Pandas groupby unable to concat strings due to TypeError-CodePudding

I've hit a dead end trying to group records in my df and stacking values from one of the columns. I have a df of ~390k record of such shape:

df = pd.DataFrame({
    'Województwo': {14: 'ŁÓDZKIE', 15: 'ŁÓDZKIE'},
    'Powiat': {14: 'bełchatowski', 15: 'bełchatowski'},
    'Gmina': {14: 'Bełchatów', 15: 'Bełchatów'},
    'Miejscowość (GUS)': {14: 'Bełchatów', 15: 'Bełchatów'},
    'Ulica (cecha)': {14: 'al.', 15: 'al.'},
    'Ulica (nazwa)': {14: 'Aleja ks. Kardynała Stefana Wyszyńskiego', 15: 'Aleja ks. Kardynała Stefana Wyszyńskiego'},
    'Kod pocztowy (PNA)': {14: '97-400', 15: '97-402'},
    'Kod województwa': {14: 'vosti_province_lodzkie',15: 'vosti_province_lodzkie'},
    'Kod powiatu': {14: 'district_lodzkie_belchatowski',15: 'district_lodzkie_belchatowski'},
    'Kod gminy': {14: 'commune_belchatowski_belchatow',15: 'commune_belchatowski_belchatow'},
    'Kod miejscowości': {14: 'town_belchatow_belchatow',15: 'town_belchatow_belchatow'},
    'Kod cechy adresu': {14: 'address_prefix_al', 15: 'address_prefix_al'},
    'Kod adresu': {14: 'address_belchatow_aleja_ks_kardynala_stefana_wyszynskiego',15:'address_belchatow_aleja_ks_kardynala_stefana_wyszynskiego'}})
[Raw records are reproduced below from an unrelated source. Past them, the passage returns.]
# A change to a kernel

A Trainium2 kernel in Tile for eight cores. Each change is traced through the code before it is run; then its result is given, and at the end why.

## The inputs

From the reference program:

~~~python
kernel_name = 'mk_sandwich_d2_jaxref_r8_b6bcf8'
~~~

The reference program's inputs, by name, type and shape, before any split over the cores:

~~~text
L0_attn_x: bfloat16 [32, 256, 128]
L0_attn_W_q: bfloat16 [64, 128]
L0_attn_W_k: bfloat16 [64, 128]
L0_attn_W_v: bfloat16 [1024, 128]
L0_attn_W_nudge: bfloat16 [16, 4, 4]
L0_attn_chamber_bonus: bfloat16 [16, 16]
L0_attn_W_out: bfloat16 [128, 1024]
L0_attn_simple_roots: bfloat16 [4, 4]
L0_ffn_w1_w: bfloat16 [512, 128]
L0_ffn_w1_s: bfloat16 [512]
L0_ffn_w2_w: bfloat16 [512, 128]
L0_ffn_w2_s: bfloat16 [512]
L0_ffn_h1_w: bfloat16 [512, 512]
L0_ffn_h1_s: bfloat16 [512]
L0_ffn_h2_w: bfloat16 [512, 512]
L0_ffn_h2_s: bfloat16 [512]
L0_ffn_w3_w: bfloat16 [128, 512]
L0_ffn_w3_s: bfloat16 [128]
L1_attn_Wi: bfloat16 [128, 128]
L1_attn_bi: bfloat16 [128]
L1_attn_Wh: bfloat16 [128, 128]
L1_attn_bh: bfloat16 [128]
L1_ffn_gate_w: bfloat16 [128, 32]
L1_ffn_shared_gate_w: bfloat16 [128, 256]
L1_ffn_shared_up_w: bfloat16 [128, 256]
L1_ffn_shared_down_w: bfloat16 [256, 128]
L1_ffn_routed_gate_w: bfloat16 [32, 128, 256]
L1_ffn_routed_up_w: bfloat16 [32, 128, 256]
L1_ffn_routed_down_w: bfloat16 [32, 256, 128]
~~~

I want to get rid of duplicates while stacking up values in the column "Kod pocztowy (PNA)". To do so, I figured out such line:

db_miasto = pd.DataFrame(db.groupby(['Województwo', 'Powiat', 'Gmina', 'Miejscowość (GUS)', 'Kod gminy', 'Kod miejscowości'], as_index=False)['Kod pocztowy (PNA)'].apply(lambda x: ",".join(x)))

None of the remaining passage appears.